1. What is the significance of eigenvalues and eigenvectors in linear algebra?
Ans. Eigenvalues and eigenvectors play a crucial role in linear algebra. Eigenvalues are scalar values that represent the scaling factor of the eigenvectors. They help us understand how a linear transformation changes the direction of the vectors. Eigenvectors, on the other hand, are non-zero vectors that only change by a scalar factor when a linear transformation is applied. These vectors provide insights into the principal directions of the transformation.
2. How can eigenvalues be computed?
Ans. To compute eigenvalues, we need to solve the characteristic equation, which is obtained by setting the determinant of the matrix subtracted by a scalar multiple of the identity matrix equal to zero. This equation is represented as |A - λI| = 0, where A is the matrix, λ is the eigenvalue, and I is the identity matrix. By solving this equation, we can find the eigenvalues.
3. What are the applications of eigenvalues and eigenvectors in computer science engineering?
Ans. Eigenvalues and eigenvectors find various applications in computer science engineering. They are used in image processing for tasks such as image compression, image denoising, and image recognition. In machine learning, eigenvalues and eigenvectors are employed in principal component analysis (PCA) for dimensionality reduction. They are also utilized in graph theory for clustering algorithms and network analysis.

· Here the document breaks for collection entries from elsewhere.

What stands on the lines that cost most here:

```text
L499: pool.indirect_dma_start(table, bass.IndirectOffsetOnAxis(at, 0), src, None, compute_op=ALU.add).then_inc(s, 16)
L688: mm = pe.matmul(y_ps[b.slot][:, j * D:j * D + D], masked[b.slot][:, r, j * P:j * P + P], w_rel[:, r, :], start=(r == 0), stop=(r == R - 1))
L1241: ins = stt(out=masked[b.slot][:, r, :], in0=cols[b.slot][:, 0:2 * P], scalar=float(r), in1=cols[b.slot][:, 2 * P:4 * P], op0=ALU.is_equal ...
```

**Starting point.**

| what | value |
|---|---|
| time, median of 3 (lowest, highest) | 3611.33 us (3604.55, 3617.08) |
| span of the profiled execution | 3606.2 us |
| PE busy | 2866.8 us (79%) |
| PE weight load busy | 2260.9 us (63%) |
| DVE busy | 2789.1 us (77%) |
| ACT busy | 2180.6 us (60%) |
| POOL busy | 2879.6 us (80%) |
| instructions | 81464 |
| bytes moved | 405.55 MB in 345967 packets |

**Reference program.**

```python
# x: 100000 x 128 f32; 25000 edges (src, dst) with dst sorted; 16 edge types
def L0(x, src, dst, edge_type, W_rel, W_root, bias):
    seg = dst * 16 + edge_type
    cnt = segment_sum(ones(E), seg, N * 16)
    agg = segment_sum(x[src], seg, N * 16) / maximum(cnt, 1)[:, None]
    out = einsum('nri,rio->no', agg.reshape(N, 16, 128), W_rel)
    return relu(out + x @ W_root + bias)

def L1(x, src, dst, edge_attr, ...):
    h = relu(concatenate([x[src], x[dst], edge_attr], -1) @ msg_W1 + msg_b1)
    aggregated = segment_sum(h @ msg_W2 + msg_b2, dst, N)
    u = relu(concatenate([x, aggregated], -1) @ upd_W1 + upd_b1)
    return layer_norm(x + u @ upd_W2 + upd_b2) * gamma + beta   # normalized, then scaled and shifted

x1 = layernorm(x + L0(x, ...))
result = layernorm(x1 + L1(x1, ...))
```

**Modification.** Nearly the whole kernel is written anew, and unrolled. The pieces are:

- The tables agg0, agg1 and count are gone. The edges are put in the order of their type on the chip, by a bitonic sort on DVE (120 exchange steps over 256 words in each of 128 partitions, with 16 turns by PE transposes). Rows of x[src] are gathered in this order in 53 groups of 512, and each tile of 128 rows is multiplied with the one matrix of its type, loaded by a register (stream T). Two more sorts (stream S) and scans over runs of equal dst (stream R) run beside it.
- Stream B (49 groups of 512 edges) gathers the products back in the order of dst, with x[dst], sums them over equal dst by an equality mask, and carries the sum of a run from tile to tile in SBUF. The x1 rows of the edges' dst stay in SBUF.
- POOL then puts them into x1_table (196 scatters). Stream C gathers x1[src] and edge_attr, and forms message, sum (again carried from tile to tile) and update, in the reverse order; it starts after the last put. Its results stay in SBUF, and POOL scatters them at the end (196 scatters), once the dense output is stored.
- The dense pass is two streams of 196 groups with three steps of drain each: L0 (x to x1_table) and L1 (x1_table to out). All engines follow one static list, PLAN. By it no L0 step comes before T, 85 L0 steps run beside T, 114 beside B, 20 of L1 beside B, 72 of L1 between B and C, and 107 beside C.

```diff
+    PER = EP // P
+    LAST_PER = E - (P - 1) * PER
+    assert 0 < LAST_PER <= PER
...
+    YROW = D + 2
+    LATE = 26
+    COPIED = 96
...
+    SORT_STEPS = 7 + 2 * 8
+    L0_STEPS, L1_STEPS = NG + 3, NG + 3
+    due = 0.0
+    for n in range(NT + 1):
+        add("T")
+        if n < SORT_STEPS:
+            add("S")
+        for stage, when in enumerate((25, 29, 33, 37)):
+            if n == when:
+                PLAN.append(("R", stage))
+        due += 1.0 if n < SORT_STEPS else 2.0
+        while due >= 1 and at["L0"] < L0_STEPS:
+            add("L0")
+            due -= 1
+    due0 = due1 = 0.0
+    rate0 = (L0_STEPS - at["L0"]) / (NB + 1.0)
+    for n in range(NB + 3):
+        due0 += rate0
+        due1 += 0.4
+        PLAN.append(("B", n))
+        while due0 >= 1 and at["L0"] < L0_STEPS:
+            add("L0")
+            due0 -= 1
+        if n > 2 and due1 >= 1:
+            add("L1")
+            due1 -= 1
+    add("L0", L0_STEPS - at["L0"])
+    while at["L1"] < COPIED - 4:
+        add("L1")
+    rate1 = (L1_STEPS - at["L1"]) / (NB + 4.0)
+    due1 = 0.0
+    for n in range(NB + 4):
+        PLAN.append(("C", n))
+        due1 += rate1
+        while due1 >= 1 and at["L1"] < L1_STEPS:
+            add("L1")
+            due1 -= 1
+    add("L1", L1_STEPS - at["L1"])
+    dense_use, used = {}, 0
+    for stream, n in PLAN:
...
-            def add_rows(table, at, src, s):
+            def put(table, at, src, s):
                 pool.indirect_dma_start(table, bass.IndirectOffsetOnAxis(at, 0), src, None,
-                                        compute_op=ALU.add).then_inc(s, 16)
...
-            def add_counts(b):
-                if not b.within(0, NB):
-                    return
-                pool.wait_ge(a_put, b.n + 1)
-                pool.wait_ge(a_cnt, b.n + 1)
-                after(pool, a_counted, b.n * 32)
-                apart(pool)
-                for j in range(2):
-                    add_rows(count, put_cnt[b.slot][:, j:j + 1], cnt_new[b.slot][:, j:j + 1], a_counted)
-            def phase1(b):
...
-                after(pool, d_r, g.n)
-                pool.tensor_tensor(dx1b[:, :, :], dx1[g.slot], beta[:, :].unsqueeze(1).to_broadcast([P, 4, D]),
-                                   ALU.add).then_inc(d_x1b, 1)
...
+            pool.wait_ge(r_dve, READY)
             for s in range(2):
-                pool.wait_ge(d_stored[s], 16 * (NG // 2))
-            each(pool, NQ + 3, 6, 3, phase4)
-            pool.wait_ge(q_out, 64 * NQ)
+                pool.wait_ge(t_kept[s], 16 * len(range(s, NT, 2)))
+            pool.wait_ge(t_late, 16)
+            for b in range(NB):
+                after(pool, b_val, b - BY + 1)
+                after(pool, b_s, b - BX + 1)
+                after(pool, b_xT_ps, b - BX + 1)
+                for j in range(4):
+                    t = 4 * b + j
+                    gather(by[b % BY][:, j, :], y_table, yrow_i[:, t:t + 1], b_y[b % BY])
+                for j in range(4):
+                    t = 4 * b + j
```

4. Can a matrix have more than one eigenvalue?
Ans. Yes, a matrix can have multiple eigenvalues. The number of eigenvalues a matrix has is equal to its dimension. However, it is important to note that a matrix may have repeated eigenvalues, known as degenerate eigenvalues. In such cases, the eigenvectors associated with these repeated eigenvalues can be different.

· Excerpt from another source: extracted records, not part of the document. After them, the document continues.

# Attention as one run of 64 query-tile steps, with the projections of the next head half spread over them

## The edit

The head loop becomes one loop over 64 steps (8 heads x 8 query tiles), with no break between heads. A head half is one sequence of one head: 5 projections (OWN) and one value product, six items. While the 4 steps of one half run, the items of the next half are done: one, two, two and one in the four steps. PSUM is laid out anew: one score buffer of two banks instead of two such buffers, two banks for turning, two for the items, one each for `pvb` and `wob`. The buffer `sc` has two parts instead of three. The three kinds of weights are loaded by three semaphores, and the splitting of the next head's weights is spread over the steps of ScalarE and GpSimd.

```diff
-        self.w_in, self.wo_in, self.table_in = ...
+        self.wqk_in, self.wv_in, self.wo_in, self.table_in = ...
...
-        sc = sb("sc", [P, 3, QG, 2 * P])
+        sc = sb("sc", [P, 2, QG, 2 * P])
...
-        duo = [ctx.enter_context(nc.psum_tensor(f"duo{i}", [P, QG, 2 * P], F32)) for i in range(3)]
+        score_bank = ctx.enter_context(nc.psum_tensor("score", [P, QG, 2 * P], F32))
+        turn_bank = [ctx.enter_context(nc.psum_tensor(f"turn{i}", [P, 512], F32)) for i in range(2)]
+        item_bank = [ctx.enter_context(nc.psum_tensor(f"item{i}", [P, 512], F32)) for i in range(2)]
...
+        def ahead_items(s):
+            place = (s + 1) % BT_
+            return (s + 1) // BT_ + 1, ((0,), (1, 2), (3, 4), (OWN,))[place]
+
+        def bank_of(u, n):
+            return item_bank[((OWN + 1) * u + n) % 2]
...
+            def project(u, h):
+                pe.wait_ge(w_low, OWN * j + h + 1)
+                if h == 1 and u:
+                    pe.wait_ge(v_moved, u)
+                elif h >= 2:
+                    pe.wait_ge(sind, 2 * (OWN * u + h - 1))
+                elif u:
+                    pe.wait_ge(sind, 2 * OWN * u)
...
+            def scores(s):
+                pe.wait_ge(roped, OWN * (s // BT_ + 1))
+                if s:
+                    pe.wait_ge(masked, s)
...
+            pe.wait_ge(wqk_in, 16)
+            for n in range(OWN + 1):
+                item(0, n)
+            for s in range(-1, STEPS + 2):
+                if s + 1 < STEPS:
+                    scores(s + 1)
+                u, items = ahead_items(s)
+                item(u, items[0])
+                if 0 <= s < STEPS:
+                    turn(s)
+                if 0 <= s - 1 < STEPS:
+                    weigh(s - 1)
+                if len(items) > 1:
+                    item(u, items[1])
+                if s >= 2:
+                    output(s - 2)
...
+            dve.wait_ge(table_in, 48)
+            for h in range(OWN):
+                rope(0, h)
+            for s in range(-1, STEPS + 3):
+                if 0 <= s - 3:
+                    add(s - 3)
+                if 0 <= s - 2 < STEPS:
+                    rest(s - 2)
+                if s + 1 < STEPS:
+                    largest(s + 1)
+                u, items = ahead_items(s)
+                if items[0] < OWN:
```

5. How can eigenvectors be computed given the eigenvalues?
Ans. Once the eigenvalues are determined, we can find the corresponding eigenvectors by solving the system of linear equations (A - λI)v = 0, where A is the matrix, λ is the eigenvalue, I is the identity matrix, and v is the eigenvector. By substituting the computed eigenvalues into this equation and solving it, we can obtain the corresponding eigenvectors.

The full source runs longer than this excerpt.